« Back to Sheet « בחזרה לדף המקורות
  1. Last week in the supermarket

    at an unlikely hour

    I saw a woman I know.

    She tried to avoid me

    pretended not to remember me

    but I had unwittingly trapped her

    blocked her escape to the tuna fish aisle.

     

    I just wanted to say hello

    my cruelty was inadvertent

    but up close I saw 

    her hair was in disarray

    and dirty, her face

    without its careful mask

    of lipstick, blusher, shadow.

    She was wearing a ratty old jacket

    the discard of her husband or teenage son.

    Nine thirty on a Tuesday morning,

    dressed like that -

    suddenly I knew she was out of work

    and ashamed.  And coming undone

    there in the tuna fish aisle.

     

    I tried as best I could 

    to help her cover her nakedness

    but all that day and the next

    she haunted me.

    How strange, I thought,

    how strange and how sad

    that she should feel threatened, judged,

    shamed by me.

     

    The rabbis say 

    when you bring color to someone's face

    it's as if you shed their blood.

    Forgive me.

    May you be restored to your full self/

    Soon, speedily, in our day

    And let us say amen.

     

    Merle Feld, Supermarket Prayer

     

  2. Questions for Discussion

     

    1.) What is the character in this prayer praying for?

     

    2.) Why do the rabbis say, "when you bring color to someone's face, it's as if you shed their blood."  Do you agree with the statement?

     

    3.) How far does our responsibility to avoid "bring(ing) color to someone's face" go?

  3. הנהו בריוני דהוו בשבבותיה דר"מ והוו קא מצערו ליה טובא הוה קא בעי ר' מאיר רחמי עלויהו כי היכי דלימותו אמרה לי' ברוריא דביתהו מאי דעתך משום דכתיב (תהלים קד, לה) יתמו חטאים מי כתיב חוטאים חטאים כתיב ועוד שפיל לסיפיה דקרא ורשעים עוד אינם כיון דיתמו חטאים ורשעים עוד אינם אלא בעי רחמי עלויהו דלהדרו בתשובה ורשעים עוד אינם בעא רחמי עלויהו והדרו בתשובה:

    Some thugs were living in Rabbi Meir's neighborhood and were causing him a lot of trouble.

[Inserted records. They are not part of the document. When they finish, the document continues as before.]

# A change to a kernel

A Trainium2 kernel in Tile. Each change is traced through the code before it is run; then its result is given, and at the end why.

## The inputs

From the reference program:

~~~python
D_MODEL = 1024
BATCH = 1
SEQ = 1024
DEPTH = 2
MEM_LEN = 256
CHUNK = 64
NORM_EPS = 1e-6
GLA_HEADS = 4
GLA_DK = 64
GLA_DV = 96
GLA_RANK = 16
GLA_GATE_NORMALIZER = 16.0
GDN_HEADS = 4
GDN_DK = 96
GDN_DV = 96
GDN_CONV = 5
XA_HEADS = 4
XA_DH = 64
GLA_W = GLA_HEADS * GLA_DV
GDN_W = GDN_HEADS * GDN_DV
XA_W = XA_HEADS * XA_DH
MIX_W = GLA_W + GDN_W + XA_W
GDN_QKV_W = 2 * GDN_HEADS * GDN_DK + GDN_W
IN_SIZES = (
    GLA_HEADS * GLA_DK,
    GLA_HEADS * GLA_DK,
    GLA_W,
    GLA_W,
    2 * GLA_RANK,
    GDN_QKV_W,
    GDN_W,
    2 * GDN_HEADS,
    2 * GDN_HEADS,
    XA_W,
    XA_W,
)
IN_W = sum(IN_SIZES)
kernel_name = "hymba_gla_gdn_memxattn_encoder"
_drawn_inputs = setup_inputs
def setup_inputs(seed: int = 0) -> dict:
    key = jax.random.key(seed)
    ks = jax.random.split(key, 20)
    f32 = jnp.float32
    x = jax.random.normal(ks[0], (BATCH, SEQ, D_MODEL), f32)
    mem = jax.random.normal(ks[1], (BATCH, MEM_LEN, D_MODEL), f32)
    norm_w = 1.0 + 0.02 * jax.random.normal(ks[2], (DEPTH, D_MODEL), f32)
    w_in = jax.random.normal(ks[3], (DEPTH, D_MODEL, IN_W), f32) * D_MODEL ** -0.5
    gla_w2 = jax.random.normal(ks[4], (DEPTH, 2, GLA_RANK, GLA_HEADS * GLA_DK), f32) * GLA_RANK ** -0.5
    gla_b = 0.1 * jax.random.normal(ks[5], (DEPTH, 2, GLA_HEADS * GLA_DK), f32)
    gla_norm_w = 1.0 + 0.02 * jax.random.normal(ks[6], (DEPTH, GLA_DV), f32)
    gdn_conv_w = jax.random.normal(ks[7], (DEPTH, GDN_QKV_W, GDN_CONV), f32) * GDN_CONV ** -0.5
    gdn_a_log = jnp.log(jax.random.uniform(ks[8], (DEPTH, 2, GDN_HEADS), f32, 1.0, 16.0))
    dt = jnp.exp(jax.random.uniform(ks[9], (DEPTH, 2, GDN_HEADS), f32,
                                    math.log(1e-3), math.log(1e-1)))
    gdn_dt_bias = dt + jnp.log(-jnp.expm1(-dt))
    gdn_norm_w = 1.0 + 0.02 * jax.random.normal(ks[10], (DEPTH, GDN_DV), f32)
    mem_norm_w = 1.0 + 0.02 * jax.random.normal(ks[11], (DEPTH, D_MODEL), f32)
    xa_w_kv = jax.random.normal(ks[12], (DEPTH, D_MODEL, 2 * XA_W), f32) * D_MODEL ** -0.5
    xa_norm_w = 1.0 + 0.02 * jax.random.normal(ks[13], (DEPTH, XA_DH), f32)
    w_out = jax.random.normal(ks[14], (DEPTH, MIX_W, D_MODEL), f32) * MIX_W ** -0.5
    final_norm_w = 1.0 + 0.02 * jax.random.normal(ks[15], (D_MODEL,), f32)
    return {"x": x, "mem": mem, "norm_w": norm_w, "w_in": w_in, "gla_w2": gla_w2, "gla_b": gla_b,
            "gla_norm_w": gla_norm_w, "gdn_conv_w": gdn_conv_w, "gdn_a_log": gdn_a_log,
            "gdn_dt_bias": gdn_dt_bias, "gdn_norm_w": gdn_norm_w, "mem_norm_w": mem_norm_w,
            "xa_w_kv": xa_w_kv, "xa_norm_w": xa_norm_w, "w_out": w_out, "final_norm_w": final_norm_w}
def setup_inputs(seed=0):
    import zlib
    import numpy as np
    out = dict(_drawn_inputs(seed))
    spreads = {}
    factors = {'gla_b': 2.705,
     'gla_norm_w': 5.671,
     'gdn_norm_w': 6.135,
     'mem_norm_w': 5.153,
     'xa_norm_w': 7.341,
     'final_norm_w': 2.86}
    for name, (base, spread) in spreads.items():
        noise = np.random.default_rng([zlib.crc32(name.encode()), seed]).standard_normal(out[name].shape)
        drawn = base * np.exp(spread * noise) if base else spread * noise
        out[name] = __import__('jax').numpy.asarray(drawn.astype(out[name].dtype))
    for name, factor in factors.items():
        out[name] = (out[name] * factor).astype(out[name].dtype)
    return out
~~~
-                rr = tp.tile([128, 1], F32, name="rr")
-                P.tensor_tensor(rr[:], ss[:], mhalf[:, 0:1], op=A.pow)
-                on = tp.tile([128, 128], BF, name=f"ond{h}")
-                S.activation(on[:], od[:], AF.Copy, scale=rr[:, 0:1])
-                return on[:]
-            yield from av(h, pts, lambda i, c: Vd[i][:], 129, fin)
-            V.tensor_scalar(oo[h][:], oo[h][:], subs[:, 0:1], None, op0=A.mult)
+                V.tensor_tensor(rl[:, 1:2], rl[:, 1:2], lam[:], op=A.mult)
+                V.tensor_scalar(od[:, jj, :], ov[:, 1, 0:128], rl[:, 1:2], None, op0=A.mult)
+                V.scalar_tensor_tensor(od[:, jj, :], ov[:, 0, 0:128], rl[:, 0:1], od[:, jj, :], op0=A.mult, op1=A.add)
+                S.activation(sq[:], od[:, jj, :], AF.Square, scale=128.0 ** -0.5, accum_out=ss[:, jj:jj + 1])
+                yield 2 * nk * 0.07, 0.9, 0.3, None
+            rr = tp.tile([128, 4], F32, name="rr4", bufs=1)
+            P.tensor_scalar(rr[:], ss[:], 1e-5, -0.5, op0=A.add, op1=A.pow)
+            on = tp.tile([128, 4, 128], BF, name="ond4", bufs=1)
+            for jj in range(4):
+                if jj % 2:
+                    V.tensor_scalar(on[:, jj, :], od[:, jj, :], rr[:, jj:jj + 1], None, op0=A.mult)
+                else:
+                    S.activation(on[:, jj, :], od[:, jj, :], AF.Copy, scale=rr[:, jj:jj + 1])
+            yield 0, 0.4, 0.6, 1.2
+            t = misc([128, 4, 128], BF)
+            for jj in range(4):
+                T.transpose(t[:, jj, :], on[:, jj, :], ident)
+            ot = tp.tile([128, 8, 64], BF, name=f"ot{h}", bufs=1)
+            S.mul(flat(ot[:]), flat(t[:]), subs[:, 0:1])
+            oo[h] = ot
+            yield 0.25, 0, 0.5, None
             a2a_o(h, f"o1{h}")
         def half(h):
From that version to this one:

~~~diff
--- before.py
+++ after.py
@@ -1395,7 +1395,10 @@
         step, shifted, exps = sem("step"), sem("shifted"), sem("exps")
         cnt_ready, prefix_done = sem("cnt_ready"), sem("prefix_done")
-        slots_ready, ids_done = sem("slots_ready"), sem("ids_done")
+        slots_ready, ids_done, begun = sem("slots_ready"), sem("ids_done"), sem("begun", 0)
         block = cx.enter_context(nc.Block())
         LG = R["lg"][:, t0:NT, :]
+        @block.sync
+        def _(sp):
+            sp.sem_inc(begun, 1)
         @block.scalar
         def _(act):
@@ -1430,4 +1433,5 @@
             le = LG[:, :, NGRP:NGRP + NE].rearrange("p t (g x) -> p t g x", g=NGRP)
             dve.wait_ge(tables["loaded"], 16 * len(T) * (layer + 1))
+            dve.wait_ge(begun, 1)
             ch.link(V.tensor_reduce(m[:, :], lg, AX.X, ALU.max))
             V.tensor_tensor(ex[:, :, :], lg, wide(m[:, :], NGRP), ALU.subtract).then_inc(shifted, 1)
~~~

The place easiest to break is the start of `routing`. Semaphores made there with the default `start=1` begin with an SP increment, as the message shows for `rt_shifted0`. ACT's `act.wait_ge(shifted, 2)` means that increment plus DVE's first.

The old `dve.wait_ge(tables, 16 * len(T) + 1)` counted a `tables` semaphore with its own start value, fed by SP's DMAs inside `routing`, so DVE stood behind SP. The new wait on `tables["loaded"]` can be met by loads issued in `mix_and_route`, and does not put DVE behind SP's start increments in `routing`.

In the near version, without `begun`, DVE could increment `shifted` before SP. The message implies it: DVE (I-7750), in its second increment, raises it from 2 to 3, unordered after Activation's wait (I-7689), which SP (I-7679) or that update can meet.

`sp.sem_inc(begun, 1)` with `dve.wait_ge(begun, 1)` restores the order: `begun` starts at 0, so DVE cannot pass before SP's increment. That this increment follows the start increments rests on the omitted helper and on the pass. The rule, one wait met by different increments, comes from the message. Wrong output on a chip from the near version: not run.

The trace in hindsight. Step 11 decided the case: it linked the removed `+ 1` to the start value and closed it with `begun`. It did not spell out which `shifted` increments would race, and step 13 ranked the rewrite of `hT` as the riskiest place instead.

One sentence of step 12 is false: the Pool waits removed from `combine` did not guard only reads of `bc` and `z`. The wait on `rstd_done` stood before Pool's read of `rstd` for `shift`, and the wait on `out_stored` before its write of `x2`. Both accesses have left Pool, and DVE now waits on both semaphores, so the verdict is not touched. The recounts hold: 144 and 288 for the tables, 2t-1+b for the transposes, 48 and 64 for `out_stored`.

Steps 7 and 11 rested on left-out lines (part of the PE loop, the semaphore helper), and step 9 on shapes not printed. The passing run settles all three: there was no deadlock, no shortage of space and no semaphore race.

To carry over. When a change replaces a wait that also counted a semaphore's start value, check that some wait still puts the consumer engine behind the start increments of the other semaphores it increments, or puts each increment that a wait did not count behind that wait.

Rabbi Meir used to pray that they should die. Bruria, his wife, said to him, "What is your opinion? Is it because it is written, 'Sins will cease?' (Psalm 104:35).  It doesn't say, 'sinners,' it says 'sins!'  Also, follow to the end of the verse, 'And evildoers will be no longer.'  Since sinners cease, they will no longer be evildoers?  Rather, pray that they should repent, and no longer be evildoers."  He prayed for them, and they repented.  Translation: Steve Greenberg

  4. Questions for Discussion

     

    1.) Are there some things it is sinful to pray for?

     

    2.) How do you pray for repentance?  Is saying words enough?  How can you (or even can you) make someone repent (do Teshuvah)?

  5. It is a sobering message to realize that we are responsible, but an empowering one as well.

     

    There may always be French fries, and they may be engineered to be addictive and tempting, but we don't have to eat them, That does not exonerate the complicity of the food industry, but focusing on the battle that is won more handily, the one between the fries and our bellies, may be a better use of our time.

     

    Avi Weinstein on Babylonian Talmud, Avoda Zara 17a (scorchintorah.blogspot.com)

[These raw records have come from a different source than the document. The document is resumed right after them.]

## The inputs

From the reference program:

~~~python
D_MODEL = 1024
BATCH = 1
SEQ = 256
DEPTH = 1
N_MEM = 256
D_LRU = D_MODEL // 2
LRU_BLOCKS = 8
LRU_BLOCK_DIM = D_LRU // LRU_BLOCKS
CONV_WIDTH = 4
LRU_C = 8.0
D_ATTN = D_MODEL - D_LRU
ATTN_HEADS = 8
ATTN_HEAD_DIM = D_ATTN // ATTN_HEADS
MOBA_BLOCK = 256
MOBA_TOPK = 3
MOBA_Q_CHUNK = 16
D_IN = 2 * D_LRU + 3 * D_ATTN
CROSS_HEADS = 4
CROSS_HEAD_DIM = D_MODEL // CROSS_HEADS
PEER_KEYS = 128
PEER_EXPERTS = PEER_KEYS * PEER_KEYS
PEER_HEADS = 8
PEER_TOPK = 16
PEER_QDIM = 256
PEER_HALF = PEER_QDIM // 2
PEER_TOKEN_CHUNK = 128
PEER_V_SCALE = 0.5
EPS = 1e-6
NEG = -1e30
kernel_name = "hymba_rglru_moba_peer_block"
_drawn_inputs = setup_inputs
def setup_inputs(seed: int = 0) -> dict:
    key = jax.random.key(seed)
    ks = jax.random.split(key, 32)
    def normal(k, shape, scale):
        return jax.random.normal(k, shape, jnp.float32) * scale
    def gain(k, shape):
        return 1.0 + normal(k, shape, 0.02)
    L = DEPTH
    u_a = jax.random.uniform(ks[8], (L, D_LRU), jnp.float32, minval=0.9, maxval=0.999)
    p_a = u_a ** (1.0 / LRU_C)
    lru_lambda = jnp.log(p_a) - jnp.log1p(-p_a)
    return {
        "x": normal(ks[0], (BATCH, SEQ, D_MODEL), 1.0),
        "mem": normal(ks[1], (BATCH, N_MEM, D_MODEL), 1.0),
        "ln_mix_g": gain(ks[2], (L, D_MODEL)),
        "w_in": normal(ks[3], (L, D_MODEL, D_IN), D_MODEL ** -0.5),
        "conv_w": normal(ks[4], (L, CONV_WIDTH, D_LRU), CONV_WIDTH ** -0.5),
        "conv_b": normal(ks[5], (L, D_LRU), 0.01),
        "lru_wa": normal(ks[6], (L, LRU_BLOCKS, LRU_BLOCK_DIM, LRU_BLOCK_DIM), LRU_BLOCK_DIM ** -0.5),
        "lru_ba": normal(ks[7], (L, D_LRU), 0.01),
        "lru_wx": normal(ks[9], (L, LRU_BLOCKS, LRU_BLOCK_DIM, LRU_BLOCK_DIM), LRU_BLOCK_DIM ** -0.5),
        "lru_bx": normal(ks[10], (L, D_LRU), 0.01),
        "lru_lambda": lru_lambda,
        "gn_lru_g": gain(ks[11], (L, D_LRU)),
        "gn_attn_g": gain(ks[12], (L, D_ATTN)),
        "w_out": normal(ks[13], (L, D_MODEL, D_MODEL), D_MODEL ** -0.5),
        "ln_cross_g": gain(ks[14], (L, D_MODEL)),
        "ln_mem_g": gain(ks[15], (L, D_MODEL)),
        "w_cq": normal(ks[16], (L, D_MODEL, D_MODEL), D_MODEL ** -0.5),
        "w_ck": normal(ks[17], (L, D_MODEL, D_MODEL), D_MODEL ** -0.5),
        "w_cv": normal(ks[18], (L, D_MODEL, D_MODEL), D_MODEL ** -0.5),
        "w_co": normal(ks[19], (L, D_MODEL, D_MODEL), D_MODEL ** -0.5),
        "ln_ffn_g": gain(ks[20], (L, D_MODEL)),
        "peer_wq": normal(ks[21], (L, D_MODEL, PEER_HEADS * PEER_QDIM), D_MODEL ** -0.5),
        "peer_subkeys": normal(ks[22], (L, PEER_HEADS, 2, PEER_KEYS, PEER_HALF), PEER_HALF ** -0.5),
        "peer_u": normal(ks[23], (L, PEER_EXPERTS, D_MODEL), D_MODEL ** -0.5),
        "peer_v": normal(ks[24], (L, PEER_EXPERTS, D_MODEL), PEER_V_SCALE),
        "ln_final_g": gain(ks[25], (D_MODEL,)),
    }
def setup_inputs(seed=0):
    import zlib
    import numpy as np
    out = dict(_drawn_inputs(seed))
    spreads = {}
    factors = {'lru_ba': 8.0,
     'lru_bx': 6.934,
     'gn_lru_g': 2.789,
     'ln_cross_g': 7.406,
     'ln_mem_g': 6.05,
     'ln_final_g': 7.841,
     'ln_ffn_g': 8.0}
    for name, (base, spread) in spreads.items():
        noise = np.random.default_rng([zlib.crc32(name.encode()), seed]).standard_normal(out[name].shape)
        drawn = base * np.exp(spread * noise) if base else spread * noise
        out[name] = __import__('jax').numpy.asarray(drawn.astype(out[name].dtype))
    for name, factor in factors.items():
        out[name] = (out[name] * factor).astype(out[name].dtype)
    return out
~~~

  6. Questions for Discussion

     

    1.) What is our role in doing Tesuvah?  Can we do Teshuvah for anyone who isn't ourselves?

     

    2.) What is the difference between Teshuvah and rebuking someone? 

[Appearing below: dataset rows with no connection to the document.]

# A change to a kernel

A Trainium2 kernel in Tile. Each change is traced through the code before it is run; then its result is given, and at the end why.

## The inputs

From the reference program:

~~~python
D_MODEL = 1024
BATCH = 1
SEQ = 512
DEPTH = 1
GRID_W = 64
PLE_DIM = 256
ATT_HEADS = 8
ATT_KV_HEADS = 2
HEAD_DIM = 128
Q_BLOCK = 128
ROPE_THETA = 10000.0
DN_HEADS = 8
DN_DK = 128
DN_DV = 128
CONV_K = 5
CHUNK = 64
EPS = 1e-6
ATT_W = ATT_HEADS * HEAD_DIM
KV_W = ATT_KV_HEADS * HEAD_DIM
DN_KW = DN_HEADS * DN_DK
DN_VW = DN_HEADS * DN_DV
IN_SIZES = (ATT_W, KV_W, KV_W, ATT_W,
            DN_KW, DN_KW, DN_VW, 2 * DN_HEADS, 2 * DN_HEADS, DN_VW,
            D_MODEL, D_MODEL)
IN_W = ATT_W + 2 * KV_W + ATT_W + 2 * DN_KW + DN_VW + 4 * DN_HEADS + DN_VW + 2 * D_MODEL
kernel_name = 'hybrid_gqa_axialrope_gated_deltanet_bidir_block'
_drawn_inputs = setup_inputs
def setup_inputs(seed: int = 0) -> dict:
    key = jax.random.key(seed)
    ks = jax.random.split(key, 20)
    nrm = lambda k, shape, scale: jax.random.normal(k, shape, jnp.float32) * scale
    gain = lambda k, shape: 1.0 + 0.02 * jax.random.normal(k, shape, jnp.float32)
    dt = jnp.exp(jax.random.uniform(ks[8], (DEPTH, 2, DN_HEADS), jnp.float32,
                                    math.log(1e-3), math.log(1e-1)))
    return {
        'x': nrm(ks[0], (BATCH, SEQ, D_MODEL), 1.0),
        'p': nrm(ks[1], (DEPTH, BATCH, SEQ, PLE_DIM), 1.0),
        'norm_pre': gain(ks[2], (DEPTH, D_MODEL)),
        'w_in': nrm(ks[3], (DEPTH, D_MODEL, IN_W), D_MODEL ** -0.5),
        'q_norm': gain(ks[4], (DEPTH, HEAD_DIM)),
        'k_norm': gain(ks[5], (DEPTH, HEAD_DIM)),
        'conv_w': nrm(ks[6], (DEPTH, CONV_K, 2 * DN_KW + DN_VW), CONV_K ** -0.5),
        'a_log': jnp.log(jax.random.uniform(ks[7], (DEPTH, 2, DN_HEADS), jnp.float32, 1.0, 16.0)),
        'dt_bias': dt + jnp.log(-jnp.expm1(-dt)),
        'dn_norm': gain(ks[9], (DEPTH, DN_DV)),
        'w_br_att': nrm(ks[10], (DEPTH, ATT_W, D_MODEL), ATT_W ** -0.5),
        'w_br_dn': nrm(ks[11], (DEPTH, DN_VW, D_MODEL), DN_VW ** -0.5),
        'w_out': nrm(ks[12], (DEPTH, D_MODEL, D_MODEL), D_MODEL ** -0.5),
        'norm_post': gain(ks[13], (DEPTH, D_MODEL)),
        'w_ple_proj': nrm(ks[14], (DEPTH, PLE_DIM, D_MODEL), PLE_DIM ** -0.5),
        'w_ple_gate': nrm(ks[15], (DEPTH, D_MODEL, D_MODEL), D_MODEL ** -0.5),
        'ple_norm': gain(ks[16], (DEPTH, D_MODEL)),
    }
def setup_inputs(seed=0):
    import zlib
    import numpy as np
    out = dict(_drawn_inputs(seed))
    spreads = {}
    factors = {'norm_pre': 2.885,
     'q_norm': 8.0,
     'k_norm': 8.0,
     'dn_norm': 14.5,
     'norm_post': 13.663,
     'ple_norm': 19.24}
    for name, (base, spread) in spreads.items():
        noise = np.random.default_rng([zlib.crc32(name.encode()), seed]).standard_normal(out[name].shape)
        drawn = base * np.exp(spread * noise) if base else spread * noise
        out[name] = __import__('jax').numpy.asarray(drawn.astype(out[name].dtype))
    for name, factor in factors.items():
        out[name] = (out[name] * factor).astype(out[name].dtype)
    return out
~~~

  7. Every morning we wake up and proclaim:

    אלוהי נשמה שתתה בי טהורה היא

    (Elohai neshamah shenatata bi tehora hi)

    My Lord, the soul which you gave to me is pure.

     

    How can we brazenly lie like that to our Creator, who knows the truth?  The vast majority of us aren't at all pure.  Did we conveniently forget all the demeaning averot [sins] which we committed just the day before?

     

    [...]

     

    For Teshuvah to be possible there must be something incorruptible in the human personality.  Even the most hardened criminal must have some element within him which remains untouched by sin, which has never committed a crime - the neshamah.  While the ruach [spirit] becomes corruped and dirtied by its sins, the neshamah was never involved in those actions.  The neshamah always remained pure and unsulied, as we say each morning in Elohai neshamah.

     

    Joseph Soloveitchik, On Teshuvah

  8. Questions for Discussion

     

    1.) What is the difference between the ruach and the neshamah?

     

    2.) Can you say a prayer about having a pure soul when we have made mistakes in the past?  Why or why not?  If so, how?